In this document, we will: - Recap key parametric tests used in hypothesis testing. - Understand their limitations and when they may not be appropriate. - Learn why non-parametric tests are valuable and when to use them.

2. Recap of Parametric Hypothesis Tests

Definition

A parametric test is a statistical test that assumes the data follows a specific probability distribution (e.g., normal distribution). These tests estimate parameters (such as the mean, variance) and rely on assumptions about the population.

Examples of Parametric Tests

Here are some commonly used parametric tests:

Test	Purpose	Example Use Case
Z-Test	Tests whether the mean of a sample differs from a known population mean when population variance is known.	Checking if the average IQ of students in a school is 100.
t-Test	Compares means between one or two samples when population variance is unknown.	Comparing exam scores between students who took online vs. offline classes.
ANOVA (F-Test)	Tests for differences among more than two group means.	Comparing salaries across different industries.
Pearson Correlation	Measures linear association between two variables.	Checking the relationship between height and weight.
Linear Regression	Models the relationship between one or more predictors and an outcome.	Predicting house prices based on size, location, etc.
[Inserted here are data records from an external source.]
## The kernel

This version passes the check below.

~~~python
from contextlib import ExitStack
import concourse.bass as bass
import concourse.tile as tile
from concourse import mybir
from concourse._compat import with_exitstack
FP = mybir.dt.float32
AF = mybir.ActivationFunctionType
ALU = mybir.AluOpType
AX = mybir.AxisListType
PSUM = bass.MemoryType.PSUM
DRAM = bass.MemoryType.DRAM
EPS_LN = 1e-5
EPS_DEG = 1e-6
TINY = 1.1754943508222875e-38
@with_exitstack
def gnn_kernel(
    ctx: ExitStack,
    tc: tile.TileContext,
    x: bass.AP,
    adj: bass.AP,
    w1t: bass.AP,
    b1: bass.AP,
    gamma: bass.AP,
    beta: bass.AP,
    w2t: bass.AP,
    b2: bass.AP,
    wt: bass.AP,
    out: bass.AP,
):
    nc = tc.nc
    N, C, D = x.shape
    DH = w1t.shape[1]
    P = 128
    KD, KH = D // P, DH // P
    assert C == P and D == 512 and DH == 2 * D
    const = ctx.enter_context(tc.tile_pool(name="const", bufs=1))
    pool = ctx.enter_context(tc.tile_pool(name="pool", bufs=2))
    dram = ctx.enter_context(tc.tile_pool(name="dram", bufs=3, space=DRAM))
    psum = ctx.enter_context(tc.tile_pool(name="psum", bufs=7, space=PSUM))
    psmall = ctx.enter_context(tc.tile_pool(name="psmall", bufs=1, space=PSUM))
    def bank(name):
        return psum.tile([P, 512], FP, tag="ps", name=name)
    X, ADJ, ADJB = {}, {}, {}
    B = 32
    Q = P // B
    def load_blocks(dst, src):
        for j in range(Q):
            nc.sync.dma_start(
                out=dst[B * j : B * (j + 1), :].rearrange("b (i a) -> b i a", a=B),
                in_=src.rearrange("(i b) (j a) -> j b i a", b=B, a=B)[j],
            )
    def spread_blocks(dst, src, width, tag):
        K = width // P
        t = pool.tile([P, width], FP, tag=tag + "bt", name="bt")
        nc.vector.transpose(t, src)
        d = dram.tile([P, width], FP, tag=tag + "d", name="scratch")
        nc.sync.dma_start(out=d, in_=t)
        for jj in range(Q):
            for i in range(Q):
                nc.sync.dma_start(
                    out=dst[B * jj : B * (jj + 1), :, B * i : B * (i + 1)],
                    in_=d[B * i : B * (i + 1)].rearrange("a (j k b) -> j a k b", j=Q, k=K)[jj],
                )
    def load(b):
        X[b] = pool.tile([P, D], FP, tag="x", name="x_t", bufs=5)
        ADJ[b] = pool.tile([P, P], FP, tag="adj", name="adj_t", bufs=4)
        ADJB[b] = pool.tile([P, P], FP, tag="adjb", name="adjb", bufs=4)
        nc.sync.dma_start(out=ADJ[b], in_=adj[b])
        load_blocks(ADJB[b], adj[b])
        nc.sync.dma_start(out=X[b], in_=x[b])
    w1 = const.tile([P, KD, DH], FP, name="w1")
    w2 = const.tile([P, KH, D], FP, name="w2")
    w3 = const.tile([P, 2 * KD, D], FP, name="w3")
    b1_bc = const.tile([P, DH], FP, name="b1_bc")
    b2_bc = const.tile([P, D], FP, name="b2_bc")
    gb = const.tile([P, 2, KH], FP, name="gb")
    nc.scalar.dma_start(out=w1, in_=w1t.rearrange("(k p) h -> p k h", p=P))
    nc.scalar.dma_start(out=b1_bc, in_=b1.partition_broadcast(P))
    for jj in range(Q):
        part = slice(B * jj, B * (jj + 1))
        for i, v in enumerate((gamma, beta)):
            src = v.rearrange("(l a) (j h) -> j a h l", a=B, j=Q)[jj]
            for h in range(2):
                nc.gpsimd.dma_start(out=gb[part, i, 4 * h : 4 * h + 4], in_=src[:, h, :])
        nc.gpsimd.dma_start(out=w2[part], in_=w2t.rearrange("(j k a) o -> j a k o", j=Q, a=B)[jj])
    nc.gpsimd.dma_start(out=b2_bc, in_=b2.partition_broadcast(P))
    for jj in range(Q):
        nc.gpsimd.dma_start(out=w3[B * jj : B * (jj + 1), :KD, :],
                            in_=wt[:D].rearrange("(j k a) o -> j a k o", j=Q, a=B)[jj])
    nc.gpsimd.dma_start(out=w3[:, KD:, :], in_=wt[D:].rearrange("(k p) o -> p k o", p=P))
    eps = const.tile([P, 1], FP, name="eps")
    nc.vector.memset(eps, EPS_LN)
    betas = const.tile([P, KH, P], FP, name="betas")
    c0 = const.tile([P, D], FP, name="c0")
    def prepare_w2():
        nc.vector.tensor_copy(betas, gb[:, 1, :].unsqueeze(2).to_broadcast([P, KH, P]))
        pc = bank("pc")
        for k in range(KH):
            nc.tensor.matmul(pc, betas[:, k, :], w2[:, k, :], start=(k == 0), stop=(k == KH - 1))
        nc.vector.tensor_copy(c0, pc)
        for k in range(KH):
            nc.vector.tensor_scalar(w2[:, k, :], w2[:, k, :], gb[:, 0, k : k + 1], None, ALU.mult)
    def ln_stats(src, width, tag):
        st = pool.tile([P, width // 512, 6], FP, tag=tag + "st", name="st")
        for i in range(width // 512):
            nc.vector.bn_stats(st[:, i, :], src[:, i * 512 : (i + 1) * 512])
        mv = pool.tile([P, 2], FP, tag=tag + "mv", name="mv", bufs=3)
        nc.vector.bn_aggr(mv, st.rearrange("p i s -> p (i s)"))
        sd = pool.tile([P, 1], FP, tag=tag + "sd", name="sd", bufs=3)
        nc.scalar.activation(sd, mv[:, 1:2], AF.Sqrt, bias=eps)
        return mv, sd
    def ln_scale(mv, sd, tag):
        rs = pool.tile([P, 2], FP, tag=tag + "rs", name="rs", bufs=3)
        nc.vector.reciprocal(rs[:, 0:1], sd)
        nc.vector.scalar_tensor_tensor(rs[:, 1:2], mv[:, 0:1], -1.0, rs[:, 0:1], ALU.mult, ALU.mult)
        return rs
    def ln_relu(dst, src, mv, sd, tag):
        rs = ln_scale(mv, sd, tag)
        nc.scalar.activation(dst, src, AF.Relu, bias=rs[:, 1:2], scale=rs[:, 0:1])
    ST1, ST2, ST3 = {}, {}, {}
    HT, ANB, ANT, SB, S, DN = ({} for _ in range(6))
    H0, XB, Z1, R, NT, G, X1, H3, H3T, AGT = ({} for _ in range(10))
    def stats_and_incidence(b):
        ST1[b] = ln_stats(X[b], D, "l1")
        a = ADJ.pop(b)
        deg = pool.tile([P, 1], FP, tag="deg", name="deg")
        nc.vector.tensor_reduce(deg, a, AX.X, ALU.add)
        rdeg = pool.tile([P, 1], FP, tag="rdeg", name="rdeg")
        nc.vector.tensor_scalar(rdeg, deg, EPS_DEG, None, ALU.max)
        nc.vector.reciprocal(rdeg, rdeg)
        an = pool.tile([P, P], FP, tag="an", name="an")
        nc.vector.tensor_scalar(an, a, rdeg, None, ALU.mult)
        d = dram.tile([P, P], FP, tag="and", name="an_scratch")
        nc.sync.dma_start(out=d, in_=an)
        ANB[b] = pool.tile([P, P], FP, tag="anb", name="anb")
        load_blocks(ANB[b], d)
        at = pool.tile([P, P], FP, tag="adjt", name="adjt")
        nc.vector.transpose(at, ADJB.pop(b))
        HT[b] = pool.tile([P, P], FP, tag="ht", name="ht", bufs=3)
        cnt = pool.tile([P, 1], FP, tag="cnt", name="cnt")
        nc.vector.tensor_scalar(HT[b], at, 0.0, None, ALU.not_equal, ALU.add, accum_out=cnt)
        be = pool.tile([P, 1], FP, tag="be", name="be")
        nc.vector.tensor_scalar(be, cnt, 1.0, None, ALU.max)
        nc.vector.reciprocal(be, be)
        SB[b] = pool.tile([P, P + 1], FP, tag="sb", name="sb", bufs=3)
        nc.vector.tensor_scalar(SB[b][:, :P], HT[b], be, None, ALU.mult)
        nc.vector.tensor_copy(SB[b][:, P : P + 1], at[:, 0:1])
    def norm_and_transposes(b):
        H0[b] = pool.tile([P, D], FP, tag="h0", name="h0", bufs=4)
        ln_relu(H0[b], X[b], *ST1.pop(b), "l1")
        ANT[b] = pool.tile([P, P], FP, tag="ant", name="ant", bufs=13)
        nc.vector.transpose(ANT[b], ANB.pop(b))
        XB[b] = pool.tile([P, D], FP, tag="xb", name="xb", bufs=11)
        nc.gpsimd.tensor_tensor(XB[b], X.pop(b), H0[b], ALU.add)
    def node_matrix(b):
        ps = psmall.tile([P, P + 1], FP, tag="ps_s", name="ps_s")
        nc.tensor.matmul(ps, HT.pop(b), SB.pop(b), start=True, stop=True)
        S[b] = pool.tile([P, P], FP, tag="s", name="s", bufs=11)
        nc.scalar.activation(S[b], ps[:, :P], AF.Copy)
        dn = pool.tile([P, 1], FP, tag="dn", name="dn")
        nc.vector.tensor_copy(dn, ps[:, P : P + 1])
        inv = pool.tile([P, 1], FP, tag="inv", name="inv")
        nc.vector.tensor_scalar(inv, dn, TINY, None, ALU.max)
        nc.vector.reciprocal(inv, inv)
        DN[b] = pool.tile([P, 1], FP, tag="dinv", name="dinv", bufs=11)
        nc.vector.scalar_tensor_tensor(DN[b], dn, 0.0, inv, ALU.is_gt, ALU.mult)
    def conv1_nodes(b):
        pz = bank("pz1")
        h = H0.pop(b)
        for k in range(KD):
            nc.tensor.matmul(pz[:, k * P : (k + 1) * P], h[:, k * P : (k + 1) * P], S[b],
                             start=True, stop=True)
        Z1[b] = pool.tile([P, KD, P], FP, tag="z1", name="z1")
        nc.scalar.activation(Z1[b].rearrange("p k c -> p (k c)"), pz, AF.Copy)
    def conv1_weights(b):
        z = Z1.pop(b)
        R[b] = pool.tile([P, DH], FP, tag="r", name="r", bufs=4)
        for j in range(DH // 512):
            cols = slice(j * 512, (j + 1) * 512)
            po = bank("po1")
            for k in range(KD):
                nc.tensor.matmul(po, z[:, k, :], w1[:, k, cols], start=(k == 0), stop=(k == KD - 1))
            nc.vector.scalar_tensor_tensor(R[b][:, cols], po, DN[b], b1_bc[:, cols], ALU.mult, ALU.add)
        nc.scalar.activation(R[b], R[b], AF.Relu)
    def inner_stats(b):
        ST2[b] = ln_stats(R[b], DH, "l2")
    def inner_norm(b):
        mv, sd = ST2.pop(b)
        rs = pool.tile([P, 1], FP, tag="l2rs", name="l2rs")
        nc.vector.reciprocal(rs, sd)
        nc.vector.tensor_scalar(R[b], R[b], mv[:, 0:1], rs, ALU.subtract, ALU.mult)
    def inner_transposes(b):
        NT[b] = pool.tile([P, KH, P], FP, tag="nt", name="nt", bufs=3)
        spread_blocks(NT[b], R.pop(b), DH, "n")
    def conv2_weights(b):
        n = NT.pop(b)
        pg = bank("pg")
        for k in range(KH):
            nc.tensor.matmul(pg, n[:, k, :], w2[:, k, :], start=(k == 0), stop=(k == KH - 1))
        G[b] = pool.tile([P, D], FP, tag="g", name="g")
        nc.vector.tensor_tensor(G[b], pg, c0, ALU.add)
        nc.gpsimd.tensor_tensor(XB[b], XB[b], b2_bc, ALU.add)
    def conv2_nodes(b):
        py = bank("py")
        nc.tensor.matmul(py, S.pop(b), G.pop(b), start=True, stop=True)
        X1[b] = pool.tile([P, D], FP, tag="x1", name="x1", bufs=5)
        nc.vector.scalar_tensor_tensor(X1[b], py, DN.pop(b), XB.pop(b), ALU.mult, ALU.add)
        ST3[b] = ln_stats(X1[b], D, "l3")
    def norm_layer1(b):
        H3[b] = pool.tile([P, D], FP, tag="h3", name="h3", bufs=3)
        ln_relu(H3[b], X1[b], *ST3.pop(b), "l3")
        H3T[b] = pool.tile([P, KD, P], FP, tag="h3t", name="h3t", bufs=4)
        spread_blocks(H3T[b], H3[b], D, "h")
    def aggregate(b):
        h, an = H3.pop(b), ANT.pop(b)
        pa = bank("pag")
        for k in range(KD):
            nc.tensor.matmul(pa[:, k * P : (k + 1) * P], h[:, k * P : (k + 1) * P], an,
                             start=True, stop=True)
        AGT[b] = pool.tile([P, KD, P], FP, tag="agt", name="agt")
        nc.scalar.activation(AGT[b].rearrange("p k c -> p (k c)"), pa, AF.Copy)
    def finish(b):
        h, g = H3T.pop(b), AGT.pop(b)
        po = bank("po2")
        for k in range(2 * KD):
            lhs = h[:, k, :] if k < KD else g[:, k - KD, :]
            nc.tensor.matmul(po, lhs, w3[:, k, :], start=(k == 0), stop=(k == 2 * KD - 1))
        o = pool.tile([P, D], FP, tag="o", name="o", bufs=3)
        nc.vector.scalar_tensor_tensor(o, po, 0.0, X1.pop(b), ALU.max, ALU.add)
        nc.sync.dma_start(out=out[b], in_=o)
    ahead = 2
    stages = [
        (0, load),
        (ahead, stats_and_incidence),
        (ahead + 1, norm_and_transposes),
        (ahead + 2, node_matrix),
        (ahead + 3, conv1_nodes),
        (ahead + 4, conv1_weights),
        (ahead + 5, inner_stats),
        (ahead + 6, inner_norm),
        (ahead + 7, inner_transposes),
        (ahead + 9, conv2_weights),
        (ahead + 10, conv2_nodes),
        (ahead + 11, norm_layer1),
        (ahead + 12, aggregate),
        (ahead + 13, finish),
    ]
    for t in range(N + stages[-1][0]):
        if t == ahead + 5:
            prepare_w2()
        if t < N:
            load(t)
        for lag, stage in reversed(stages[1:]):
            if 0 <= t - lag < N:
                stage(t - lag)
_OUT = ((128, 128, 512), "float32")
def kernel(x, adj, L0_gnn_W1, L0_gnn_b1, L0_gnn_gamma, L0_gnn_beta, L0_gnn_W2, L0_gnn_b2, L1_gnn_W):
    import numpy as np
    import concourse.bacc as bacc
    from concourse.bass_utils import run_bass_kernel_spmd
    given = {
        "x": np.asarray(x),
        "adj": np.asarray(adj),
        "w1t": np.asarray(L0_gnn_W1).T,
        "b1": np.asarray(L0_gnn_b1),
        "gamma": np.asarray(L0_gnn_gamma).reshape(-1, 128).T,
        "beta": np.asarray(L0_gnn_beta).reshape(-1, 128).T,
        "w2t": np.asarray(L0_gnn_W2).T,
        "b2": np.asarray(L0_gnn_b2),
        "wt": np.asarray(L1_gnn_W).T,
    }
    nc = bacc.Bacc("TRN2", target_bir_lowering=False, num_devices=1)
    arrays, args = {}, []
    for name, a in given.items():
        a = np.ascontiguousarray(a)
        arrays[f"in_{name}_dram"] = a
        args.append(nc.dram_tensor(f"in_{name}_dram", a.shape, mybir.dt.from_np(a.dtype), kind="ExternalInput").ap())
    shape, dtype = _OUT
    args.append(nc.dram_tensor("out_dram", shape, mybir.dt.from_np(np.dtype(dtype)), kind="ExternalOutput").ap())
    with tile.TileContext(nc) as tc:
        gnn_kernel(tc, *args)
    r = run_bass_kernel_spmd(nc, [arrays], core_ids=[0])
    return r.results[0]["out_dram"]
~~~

Mathematical Formulation of a Parametric Test

Consider a one-sample t-test, which tests if the mean of a sample differs from a hypothesized mean \(\mu_0\):

Null Hypothesis (\(H_0\)): \(\mu = \mu_0\)
Alternative Hypothesis (\(H_A\)): \(\mu \neq \mu_0\)

The test statistic is:

\[ t = \frac{\bar{X} - \mu_0}{\frac{S}{\sqrt{n}}} \]

where: - \(\bar{X}\) = Sample mean - \(S\) = Sample standard deviation - \(n\) = Sample size

Under \(H_0\), the test statistic follows a t-distribution with \(n-1\) degrees of freedom.
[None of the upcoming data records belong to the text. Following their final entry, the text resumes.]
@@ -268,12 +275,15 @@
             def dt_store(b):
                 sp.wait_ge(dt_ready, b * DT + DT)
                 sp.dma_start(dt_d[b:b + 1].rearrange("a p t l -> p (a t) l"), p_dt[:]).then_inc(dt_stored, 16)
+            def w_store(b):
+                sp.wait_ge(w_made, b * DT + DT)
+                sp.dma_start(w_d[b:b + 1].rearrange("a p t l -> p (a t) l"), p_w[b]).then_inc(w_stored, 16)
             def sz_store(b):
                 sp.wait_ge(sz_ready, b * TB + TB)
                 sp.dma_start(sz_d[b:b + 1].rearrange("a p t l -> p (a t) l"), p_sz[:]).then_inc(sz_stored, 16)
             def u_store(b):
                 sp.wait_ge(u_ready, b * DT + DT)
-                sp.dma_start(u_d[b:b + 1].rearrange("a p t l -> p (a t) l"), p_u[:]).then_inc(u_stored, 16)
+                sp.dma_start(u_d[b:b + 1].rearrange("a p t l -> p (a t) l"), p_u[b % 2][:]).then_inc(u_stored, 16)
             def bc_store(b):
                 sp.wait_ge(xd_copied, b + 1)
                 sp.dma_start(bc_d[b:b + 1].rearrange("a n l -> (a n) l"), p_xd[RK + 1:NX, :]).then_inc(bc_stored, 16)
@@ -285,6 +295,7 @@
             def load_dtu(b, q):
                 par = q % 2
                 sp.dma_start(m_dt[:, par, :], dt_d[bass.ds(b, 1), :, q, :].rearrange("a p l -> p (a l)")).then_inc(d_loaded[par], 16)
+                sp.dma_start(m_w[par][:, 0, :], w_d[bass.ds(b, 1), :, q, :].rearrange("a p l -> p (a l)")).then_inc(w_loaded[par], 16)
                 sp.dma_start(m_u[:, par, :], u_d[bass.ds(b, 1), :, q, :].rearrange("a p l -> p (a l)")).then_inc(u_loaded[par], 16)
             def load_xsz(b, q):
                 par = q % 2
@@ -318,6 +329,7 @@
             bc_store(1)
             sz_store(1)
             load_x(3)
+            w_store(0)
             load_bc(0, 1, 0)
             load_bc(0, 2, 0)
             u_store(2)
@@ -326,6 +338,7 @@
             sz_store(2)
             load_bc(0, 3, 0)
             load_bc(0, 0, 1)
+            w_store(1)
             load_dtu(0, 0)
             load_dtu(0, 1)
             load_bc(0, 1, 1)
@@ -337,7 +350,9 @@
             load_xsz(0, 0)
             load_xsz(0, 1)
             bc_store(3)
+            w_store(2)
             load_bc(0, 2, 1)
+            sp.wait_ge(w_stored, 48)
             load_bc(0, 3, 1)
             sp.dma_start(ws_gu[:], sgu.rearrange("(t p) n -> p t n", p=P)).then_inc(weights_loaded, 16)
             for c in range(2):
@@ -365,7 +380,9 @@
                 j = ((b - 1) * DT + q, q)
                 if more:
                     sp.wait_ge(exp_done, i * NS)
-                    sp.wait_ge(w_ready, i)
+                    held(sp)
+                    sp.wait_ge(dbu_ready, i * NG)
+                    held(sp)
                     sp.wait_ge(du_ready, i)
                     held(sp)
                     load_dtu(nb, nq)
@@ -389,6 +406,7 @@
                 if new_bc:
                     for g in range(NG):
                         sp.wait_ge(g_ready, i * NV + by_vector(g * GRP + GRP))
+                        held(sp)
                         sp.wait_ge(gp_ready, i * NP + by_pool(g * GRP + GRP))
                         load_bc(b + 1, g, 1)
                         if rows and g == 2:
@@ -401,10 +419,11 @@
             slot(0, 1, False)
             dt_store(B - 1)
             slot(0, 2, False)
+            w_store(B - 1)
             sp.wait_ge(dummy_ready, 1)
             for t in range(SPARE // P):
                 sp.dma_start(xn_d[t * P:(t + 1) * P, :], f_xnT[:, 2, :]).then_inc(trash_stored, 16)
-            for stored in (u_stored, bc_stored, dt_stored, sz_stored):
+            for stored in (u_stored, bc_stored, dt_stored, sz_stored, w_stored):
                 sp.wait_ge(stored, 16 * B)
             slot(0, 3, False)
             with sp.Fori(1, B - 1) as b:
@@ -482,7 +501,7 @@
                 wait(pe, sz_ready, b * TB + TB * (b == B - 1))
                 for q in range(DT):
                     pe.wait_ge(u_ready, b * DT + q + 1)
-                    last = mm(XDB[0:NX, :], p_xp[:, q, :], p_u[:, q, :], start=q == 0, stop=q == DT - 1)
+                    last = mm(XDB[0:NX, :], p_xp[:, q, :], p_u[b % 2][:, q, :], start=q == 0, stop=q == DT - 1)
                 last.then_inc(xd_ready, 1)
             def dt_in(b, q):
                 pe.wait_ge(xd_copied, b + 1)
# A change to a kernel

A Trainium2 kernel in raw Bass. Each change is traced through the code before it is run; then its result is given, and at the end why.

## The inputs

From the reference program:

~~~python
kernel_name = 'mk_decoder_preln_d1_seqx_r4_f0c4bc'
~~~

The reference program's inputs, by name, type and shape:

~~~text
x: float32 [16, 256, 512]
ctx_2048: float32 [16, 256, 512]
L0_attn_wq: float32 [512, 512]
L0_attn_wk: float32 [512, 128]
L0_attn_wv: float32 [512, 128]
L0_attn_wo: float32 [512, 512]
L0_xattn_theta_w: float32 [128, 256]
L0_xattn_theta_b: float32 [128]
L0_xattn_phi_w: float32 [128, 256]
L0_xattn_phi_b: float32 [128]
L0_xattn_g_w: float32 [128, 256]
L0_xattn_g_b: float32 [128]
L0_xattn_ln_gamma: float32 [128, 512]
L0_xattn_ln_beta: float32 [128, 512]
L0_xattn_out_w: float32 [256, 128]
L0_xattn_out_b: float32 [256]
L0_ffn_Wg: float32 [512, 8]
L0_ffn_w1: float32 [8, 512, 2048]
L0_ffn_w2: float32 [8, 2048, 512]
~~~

3. Limitations of Parametric Tests

Despite their usefulness, parametric tests come with strict assumptions:

Normality Assumption: The data must follow a normal distribution.
Equal Variance (Homogeneity of Variance): Variability across groups should be equal.
Independent Observations: Each observation should be independent of others.
Interval or Ratio Data: Parametric tests require numerical data (not ordinal).

What Happens When These Assumptions Are Violated?
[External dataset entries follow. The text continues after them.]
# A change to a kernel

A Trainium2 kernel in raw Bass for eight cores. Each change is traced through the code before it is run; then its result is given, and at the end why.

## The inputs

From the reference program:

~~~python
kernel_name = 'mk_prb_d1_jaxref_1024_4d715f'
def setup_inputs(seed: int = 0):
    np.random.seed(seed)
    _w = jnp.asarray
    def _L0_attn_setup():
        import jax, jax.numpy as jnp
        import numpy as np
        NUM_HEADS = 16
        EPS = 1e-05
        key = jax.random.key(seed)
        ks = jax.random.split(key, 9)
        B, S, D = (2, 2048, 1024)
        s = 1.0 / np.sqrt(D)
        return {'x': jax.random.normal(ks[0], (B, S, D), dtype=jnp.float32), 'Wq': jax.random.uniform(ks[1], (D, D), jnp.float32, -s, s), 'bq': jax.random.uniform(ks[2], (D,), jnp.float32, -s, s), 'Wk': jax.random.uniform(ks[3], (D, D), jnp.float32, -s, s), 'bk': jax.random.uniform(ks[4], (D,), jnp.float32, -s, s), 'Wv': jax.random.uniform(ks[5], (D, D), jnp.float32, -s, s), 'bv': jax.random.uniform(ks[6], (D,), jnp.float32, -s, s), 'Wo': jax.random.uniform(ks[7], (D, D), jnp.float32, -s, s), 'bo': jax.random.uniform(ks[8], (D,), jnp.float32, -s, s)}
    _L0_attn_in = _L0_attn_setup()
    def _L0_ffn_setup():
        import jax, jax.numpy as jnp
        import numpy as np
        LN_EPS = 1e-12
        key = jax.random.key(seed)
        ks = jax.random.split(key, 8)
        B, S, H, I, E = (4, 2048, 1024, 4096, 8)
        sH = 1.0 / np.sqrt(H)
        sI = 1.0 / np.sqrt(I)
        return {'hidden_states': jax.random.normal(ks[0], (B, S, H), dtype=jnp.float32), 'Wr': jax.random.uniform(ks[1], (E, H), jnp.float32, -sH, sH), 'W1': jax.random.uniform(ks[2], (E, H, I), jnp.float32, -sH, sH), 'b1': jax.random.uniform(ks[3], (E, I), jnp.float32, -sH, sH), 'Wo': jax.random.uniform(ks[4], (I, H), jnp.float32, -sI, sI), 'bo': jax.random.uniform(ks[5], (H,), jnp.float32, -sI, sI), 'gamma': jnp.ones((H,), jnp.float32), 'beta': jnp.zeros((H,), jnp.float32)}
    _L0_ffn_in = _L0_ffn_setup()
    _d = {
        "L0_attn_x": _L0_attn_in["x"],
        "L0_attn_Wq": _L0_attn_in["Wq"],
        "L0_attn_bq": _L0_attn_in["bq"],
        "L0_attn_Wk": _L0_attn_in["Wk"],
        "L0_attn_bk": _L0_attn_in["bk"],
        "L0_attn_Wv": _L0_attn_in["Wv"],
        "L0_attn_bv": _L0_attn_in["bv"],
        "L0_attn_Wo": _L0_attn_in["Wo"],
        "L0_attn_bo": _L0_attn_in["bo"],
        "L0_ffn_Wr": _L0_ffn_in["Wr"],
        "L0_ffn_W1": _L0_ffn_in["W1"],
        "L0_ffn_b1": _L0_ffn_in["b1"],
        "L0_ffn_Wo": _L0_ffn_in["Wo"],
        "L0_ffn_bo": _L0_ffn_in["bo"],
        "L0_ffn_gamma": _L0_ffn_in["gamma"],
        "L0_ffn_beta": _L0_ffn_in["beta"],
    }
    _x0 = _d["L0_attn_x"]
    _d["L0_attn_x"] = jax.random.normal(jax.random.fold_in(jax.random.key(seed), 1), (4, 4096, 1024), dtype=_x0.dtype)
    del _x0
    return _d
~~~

If data are skewed or contain outliers, parametric tests may give misleading results.
If variances are unequal, tests like ANOVA may become invalid.
If the sample size is small, the Central Limit Theorem (CLT) does not apply, making normality assumptions unreliable.

This is where non-parametric tests come to the rescue!

4. Why Non-Parametric Tests?

Definition

A non-parametric test does not assume a specific distribution for the data. Instead, it relies on ranks or medians, making it robust to non-normality, small samples, and outliers.

Advantages of Non-Parametric Tests

✅ No Normality Assumption: Works well with skewed data or ordinal data.
✅ Handles Outliers: Since it is based on ranks, extreme values do not distort results.
✅ Small Sample Friendly: Does not require large sample sizes to be reliable.
✅ Works with Ordinal Data: Useful for surveys, customer ratings, or Likert scales (1-5).

Examples of Non-Parametric Tests

Non-Parametric Test	Alternative To	Purpose
Wilcoxon Signed-Rank	One-sample t-test	Tests whether the median of a single sample differs from a known value.
Mann-Whitney U Test	Independent t-test	Compares two independent groups when normality is violated.
Kruskal-Wallis Test	One-way ANOVA	Compares three or more groups when normality is violated.
Spearman’s Rank Correlation	Pearson Correlation	Measures monotonic relationships (not necessarily linear).
Friedman Test	Repeated Measures ANOVA	Compares multiple paired samples when normality is violated.

knitr::opts_chunk$set(echo = TRUE, warning = FALSE, message = FALSE)
library(ggplot2)
library(dplyr)
library(knitr)
library(car)
library(ggpubr)

# Load the dataset
data("iris")

# Display the first few rows
kable(head(iris), caption = "Sample of Iris Dataset")

Sample of Iris Dataset
Sepal.Length	Sepal.Width	Petal.Length	Petal.Width	Species
5.1	3.5	1.4	0.2	setosa
4.9	3.0	1.4	0.2	setosa
4.7	3.2	1.3	0.2	setosa
4.6	3.1	1.5	0.2	setosa
5.0	3.6	1.4	0.2	setosa
5.4	3.9	1.7	0.4	setosa

# Load dataset
data("mtcars")

# Convert 'am' to a factor for readability
mtcars$am <- factor(mtcars$am, labels = c("Automatic", "Manual"))

# Display first few rows
kable(head(mtcars), caption = "First Six Rows of mtcars Dataset")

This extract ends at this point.